You want to cause pain, and anger, and make them see everything you've tried to scream at them for 6 goddamn years now. The scars, the posts, the playlists, the understanding when everyone else started struggling too. You'd been suffering and even tried to say it out loud, clearly, but either nobody noticed or you were too obvious and obviously fishing for pity.
You feel the rumble begin under your feet, but that wasn't supposed to be part of the plan?
You would be listening to music so loud it made your headphones literally crackle, taking long looks at the gentle mix of colors across the landscape, and then it would be gone in the instant your body was hit by unimaginable force.
But now you were ripping your headphones out, listening to the dinging on either side of the stretch of track as the gates on both roads came down out of view, and there was a long, loud horn sounding in the distance.

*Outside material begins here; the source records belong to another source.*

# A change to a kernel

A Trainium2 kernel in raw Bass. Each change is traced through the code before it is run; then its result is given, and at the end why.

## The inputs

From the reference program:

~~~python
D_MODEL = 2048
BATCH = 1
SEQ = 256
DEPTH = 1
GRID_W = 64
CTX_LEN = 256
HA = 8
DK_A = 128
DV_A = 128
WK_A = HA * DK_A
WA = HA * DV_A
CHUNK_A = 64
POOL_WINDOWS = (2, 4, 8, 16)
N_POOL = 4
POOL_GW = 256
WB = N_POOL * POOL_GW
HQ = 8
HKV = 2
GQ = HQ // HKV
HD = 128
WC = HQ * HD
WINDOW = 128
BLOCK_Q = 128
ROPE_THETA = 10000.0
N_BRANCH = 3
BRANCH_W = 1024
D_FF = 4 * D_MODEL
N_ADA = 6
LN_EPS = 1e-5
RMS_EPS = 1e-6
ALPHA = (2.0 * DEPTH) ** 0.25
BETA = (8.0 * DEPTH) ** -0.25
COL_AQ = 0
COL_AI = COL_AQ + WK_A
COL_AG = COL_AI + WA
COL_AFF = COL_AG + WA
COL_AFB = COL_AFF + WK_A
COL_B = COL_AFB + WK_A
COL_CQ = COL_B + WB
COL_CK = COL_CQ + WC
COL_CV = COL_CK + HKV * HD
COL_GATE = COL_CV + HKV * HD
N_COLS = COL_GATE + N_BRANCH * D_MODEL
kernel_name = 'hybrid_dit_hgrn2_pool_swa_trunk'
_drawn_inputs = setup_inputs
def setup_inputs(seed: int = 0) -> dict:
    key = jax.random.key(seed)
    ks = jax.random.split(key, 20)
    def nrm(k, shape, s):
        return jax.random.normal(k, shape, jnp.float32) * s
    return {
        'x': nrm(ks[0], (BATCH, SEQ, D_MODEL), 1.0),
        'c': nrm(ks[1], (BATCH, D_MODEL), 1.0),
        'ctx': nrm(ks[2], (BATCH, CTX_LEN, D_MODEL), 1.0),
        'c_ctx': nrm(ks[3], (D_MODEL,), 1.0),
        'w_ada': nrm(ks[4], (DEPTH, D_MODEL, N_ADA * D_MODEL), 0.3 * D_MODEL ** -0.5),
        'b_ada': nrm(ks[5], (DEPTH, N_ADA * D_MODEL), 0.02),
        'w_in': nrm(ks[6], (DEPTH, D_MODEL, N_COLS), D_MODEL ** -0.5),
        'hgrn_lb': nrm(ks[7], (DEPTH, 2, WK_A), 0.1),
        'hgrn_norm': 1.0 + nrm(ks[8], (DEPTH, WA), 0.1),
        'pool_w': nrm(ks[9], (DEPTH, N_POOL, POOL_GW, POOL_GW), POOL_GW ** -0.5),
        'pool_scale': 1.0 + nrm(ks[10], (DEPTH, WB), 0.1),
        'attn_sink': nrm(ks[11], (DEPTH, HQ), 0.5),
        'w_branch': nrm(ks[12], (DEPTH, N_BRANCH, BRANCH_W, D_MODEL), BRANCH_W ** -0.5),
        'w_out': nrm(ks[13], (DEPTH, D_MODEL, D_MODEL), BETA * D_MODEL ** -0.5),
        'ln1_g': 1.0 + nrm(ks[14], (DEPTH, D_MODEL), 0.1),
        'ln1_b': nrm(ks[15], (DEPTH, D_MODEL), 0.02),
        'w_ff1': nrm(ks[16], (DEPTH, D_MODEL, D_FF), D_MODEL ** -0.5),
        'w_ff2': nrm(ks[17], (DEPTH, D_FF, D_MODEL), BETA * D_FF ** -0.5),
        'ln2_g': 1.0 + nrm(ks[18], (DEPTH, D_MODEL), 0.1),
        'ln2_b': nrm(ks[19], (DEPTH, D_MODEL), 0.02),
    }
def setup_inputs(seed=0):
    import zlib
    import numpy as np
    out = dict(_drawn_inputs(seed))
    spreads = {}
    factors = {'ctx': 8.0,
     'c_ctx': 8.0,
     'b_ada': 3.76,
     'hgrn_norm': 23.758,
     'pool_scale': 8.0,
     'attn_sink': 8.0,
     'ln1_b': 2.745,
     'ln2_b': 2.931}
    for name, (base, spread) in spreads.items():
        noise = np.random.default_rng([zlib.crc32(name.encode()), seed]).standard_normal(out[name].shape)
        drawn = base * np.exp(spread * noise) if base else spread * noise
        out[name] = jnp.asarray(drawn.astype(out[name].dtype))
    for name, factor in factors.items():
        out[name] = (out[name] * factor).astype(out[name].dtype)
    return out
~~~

And now you were heaving, feet hitting hard on the gravel beneath you as you tried you absolute hardest to make it to the road before you were trapped a meter away from a train moving full speed.
And now you could feel your knees going weak and you give up, you're plastering yourself to one of the fences and watching as the light comes around the corner, and suddenly everything is invading your mind as it gets scrambled.
There is a violent creaking as the cars lurch around the corner, the wheels absolutely grating against the rails, you can feel wind in your hair that in any other situation would have felt incredible but all you can see is rocks.
Stories of rocks being flung from tracks through a human are flashing through your mind, every time a car comes by with the slightest lean there is the image of slow, agonizing dragging when the entire train gets derailed right into your body, you can hear the high-pitched white noise escaping you but thats not your mouth anymore because this is your worst nightmare come to life.
It drags on forever, you feel sick, every moment is an hour and every noise is thunder, but you were never a fan of storms and all you want is to live.
When the train is gone you're running before you can collapse, you're sprinting harder than you have since 6th grade when you quit track, and you're tripping a couple times but thats okay as soon as you're back on a sidewalk. There are cars moving by and you don't care, your backpack is constricting you but you don't even feel it yet.
And the entire hour walk home you're numb, for the rest of the night until the moment you go to sleep you're positively vibrating on the inside. You want comfort, but you know you can't have it, not without explaining why your very being is shaken. The last time you admitted to a suicide attempt there was a lecture and anger, the last time you sought out support on your own there were hours of delay, and really everyone had their own lives going on too.
In the morning you edit the few messages you did send in a daze to someone, and they pretend not to have seen the originals, and life goes on with no evidence left except the rusted nail in your windowsill you'd picked up along the way.
Nobody had to know about the picture taken minutes before you failed.